He has discovered, apparently to his shock and horror, that many reader comments are rude, abusive, or ill-informed.  He wants to read the views of expert  columnists, under the supervision of wise editors, and not the drivellings of the great unwashed.

Fair enough, but no one is forcing him to scroll down the page to the comments section.

Strangely enough, my experience has been almost the exact opposite. Formal newspaper columnists tend to dish out the same ideas, again and again, in a number of different guises on different topics.

You can generally predict what the writer is going to say on any given topic if you are familiar with his or her previous work. Sometimes their articles amount to little more than the witterings of old farts...

Readers comments, on the other hand, are often a joy to behold: witty, informed, controversial, outspoken - without the "both siderism" , equivocation, and faux objectivity  so often characteristic of their supposed betters on staff.

Of course there are also those comments which cross the line into unacceptable personal abuse, but most commenting systems have functionality to report those comments and exclude them from the discourse.

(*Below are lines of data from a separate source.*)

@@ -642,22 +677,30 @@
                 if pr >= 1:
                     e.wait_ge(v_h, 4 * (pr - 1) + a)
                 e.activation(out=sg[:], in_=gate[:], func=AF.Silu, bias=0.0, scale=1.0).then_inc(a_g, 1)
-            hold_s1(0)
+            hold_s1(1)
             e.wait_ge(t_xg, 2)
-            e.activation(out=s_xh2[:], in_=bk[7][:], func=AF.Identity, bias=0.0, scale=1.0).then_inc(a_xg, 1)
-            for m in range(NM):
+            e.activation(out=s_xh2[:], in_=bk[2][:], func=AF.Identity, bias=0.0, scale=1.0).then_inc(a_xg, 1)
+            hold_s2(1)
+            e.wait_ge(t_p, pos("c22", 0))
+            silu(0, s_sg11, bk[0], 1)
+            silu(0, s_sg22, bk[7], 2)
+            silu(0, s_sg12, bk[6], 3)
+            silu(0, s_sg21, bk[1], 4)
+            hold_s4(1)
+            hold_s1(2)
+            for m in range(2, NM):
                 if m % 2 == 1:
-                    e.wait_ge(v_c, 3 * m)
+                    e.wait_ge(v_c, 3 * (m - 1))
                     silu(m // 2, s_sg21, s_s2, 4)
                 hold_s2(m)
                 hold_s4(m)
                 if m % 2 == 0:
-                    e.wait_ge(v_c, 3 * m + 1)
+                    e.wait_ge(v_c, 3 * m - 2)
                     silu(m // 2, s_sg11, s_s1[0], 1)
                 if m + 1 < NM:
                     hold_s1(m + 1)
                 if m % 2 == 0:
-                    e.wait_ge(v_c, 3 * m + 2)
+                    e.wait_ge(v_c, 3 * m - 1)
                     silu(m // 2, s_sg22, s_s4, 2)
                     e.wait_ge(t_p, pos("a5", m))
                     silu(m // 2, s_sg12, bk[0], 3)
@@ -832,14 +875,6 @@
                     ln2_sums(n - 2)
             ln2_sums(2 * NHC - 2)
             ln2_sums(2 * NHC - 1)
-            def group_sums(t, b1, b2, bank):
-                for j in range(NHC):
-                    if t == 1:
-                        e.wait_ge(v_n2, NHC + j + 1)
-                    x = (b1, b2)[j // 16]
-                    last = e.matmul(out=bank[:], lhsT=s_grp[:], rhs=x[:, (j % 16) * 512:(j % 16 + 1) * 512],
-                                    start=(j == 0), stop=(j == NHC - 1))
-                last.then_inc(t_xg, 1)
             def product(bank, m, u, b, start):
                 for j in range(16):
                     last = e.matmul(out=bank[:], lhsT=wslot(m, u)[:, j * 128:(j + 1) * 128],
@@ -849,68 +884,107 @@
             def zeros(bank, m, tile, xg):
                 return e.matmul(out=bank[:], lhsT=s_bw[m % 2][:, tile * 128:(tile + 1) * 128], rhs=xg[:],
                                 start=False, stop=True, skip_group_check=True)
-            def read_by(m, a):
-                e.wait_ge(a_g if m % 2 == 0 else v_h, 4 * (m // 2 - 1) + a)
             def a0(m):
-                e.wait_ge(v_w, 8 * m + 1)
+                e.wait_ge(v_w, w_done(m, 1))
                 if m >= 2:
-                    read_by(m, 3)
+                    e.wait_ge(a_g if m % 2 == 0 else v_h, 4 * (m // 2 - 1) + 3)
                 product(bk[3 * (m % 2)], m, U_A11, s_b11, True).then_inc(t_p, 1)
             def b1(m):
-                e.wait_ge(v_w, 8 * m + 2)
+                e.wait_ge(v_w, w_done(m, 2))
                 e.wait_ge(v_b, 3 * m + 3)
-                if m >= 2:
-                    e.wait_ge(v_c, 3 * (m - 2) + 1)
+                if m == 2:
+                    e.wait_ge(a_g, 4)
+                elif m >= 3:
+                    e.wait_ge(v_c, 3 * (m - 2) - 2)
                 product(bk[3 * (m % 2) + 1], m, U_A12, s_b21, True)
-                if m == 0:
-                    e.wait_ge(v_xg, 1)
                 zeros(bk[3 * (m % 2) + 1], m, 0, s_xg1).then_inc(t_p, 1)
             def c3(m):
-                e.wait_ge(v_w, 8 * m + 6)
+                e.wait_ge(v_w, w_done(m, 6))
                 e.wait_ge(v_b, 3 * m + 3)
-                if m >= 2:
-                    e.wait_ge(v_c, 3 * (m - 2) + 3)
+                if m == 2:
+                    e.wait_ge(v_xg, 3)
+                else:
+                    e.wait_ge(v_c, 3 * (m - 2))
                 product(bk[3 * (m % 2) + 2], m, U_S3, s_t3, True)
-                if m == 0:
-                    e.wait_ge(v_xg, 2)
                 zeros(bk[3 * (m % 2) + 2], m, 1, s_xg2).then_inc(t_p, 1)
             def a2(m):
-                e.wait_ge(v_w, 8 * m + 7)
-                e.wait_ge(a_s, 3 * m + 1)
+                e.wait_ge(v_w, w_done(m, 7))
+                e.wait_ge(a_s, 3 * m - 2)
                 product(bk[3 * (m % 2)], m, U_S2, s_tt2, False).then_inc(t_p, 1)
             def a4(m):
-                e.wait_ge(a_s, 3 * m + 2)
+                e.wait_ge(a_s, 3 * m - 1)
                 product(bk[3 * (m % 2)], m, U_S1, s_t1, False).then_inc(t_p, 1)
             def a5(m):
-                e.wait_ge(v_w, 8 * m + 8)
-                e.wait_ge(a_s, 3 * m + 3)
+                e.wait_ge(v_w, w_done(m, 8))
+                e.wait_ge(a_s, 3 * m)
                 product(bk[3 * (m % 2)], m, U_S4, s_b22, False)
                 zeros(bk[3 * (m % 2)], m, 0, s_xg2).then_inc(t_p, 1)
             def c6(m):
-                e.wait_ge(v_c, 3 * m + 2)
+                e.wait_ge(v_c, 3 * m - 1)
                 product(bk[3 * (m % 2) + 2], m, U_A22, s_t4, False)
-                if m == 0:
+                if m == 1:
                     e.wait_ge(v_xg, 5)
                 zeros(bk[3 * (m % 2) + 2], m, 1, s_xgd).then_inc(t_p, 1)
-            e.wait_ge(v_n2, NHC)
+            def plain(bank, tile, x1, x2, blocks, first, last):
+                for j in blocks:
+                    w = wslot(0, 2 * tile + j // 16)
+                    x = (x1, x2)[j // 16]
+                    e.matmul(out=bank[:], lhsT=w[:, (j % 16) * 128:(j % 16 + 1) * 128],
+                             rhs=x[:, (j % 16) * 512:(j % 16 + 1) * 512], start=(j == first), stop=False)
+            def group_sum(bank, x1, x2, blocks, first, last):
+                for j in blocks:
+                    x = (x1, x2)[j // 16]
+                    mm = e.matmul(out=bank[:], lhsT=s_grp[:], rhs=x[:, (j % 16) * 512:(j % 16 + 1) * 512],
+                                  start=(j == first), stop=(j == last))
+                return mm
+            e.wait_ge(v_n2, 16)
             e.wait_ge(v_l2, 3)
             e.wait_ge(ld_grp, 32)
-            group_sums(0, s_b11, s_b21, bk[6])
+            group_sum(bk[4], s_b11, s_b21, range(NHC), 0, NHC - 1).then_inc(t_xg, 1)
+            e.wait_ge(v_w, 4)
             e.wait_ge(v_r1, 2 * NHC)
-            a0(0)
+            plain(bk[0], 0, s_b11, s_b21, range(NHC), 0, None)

Some commenting systems even become largely self-regulating by enabling fellow readers to downrate and exclude a comment where a number of readers have found it to be offensive.

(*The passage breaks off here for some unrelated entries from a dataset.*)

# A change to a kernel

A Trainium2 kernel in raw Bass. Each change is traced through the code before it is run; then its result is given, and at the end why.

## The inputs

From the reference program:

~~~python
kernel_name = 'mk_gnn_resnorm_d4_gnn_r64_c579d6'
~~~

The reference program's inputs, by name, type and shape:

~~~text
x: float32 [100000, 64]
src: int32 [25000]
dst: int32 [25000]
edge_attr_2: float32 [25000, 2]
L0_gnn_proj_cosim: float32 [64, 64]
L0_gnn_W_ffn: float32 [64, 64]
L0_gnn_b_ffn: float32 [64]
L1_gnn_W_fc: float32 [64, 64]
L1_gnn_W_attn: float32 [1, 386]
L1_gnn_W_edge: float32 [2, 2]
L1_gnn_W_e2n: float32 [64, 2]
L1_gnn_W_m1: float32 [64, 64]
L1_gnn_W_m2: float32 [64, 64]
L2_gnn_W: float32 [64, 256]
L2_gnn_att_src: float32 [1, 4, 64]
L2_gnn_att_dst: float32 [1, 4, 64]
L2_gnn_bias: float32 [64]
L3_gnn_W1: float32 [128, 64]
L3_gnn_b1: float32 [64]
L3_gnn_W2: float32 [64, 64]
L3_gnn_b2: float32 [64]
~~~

Other commenting systems allow readers to promote other readers' comments they have found to particularly incisive or informative to a more prominent position at the top of the comments section.

The Guardian recently did a study which found that of their ten most abused authors, 8 were women,  6 were non-white, three were gay and two were of a non Christian religion.  (Note to arithmetic nitpickers:  an author can belong to several categories!)

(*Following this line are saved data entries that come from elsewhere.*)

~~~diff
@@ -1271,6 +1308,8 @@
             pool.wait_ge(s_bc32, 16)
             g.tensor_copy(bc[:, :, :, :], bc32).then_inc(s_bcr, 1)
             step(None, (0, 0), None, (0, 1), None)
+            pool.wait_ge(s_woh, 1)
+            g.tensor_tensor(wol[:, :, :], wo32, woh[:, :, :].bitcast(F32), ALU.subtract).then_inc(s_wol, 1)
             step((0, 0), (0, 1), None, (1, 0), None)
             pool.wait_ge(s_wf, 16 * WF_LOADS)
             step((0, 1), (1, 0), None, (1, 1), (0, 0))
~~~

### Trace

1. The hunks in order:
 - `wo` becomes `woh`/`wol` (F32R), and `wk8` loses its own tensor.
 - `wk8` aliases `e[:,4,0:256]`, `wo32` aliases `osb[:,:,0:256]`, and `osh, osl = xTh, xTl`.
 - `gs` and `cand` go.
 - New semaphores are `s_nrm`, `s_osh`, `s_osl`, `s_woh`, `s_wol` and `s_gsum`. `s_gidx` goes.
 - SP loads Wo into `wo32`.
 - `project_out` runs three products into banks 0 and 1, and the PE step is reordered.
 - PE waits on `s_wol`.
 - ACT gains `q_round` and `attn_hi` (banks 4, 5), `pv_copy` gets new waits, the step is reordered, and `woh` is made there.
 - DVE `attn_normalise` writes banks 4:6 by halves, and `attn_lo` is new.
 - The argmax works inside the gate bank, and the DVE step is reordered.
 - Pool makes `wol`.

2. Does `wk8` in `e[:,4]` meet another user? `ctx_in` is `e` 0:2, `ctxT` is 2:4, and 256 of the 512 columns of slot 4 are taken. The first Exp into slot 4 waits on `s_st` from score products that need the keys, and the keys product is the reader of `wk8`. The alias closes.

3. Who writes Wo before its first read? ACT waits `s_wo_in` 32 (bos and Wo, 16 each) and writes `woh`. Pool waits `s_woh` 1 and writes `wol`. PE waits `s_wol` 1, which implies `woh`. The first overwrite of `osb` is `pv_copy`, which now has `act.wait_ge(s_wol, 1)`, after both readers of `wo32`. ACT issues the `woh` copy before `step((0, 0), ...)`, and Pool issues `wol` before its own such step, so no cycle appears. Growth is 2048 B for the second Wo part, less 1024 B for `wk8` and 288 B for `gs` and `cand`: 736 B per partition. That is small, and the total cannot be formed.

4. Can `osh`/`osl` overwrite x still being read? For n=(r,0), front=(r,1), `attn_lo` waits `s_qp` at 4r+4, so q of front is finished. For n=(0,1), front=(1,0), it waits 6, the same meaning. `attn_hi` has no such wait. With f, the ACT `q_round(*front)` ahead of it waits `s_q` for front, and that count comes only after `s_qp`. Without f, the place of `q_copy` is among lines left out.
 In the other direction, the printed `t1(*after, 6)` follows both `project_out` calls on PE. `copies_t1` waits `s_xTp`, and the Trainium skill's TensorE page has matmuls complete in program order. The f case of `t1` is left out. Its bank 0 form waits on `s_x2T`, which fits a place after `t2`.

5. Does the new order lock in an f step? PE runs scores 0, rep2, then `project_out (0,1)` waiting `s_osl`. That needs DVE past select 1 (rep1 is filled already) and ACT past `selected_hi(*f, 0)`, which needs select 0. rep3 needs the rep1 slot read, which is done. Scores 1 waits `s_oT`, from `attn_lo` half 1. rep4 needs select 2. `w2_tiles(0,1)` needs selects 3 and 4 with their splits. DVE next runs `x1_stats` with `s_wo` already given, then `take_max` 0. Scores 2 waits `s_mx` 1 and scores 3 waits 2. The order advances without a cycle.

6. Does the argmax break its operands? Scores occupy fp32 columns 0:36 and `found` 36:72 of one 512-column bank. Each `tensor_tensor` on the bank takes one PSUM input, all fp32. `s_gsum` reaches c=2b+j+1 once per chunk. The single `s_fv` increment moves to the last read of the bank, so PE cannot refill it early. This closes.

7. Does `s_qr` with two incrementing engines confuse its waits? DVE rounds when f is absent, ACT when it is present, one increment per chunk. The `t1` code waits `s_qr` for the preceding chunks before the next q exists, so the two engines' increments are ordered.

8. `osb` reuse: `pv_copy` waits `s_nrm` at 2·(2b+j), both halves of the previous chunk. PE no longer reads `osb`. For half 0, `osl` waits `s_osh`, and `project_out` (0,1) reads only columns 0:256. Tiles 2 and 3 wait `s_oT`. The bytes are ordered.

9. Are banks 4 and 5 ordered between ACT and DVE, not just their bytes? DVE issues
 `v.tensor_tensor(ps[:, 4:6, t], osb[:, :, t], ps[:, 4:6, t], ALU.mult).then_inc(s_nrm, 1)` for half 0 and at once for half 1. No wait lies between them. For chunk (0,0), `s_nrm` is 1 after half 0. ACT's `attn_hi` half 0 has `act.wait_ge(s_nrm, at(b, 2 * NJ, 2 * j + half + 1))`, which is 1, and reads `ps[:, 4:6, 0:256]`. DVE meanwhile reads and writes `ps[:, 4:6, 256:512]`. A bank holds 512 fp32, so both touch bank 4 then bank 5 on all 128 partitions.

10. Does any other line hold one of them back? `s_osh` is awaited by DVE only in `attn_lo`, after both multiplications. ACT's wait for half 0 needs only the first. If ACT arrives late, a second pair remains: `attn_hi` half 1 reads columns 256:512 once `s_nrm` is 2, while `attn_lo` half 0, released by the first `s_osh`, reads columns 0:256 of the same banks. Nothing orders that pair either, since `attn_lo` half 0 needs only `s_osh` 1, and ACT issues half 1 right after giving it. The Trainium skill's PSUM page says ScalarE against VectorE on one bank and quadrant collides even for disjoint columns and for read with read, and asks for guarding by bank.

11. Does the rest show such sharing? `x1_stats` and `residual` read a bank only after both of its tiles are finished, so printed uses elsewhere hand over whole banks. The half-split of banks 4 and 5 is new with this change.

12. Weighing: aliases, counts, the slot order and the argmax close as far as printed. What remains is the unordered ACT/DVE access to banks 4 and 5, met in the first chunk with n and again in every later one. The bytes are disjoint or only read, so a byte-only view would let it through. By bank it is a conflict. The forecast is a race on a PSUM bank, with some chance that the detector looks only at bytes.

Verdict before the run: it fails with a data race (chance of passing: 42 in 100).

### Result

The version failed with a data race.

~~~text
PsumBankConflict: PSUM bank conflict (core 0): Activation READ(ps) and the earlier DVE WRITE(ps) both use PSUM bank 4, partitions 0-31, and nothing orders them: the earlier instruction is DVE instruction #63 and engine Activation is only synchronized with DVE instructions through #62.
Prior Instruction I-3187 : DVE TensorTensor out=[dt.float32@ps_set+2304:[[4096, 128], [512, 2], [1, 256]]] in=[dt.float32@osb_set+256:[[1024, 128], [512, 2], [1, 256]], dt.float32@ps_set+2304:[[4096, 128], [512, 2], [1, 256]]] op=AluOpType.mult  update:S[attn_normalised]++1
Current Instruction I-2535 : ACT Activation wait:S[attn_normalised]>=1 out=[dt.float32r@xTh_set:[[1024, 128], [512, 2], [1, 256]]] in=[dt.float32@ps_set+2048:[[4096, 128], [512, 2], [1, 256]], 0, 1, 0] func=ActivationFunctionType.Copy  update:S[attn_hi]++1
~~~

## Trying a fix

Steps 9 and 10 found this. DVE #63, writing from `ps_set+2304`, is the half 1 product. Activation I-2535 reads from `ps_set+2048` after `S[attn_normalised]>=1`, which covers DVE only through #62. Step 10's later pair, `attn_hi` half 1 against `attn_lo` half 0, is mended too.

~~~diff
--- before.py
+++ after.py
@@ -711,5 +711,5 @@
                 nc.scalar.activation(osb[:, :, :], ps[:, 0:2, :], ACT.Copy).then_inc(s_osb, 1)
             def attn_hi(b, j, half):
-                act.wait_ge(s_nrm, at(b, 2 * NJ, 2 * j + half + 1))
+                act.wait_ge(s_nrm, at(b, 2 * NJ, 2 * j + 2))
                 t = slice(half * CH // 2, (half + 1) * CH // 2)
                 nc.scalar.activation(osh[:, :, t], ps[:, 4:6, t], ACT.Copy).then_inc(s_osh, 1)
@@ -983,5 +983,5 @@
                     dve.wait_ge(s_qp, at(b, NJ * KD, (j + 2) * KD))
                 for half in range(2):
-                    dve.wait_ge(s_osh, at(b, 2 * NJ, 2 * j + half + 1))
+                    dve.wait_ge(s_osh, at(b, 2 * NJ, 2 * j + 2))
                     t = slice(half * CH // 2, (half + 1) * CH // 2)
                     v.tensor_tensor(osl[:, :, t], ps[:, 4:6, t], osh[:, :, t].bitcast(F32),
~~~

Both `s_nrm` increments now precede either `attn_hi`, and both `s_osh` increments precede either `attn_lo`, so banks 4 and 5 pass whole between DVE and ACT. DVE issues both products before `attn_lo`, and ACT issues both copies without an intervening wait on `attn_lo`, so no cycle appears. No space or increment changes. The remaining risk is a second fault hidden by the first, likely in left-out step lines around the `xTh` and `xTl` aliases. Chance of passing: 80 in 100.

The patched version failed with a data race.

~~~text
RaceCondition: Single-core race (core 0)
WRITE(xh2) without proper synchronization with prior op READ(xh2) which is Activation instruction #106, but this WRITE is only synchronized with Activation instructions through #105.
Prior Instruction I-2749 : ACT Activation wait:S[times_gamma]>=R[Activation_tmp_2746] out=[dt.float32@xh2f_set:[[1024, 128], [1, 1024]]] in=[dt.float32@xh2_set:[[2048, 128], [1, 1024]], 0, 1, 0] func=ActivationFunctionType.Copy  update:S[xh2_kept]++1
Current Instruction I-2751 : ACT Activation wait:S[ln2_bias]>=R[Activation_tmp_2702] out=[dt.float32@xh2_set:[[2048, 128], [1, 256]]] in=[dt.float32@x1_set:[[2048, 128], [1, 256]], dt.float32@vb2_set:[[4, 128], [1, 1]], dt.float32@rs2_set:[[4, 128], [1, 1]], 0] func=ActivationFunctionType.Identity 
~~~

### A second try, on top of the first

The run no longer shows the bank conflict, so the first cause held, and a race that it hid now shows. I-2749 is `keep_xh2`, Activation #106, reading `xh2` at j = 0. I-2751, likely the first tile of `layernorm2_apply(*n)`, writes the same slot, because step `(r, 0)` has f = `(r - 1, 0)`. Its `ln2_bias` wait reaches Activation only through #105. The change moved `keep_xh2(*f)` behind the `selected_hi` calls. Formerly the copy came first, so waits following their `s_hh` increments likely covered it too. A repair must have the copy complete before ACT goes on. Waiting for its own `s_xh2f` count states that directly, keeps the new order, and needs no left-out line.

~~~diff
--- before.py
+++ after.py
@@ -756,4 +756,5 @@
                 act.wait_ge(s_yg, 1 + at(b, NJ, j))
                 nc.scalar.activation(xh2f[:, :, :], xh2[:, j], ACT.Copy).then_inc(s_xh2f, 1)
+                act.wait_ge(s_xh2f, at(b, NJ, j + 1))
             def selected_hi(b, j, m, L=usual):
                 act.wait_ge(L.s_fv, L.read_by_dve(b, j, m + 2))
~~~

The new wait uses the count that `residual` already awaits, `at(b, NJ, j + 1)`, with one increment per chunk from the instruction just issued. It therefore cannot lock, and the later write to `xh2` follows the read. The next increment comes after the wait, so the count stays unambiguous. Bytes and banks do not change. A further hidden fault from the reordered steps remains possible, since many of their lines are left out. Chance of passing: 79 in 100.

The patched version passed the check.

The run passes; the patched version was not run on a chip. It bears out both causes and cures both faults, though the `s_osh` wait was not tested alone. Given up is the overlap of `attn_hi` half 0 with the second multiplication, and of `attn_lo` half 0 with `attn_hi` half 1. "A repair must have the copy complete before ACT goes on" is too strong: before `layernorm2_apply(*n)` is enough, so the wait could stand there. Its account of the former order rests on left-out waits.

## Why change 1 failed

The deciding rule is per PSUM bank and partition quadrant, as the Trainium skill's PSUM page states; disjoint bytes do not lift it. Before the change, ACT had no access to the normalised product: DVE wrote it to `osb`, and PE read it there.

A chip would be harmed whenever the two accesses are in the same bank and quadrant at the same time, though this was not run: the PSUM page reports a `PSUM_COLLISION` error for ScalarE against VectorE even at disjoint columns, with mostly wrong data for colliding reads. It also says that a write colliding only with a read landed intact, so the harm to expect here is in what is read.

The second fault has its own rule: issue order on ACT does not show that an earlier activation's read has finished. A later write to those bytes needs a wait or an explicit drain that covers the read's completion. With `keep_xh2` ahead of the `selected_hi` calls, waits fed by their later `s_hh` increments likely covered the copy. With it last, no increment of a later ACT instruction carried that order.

Of course this is unacceptable. In total, 2% of their 140 million comments to date were deemed to violate their community standards and were eliminated from the discourse.

Adding commenting and blogging functionality to irishtimes.com has, in my view, been one of the great enhancements of your digital offering. I often find the comments more enlightening than the lead article.  Frequently they correct errors that the lead author has made, hopefully, before the article has made it to print.

The Irishtimes.com thus gets free content, free fact checking, free marketing feedback on what its readers like, read, and think, and more readers as a wider community engages with the Irish Times and with each other.

What's not to "like"?


Display:
depends how the comments work.

The Guardian system is terrible with no nesting and the complete absence of internal dialogue. So there's no development of ideas as there is on ET.

I think that would also make self-policing difficult because there's no point following the comment stream.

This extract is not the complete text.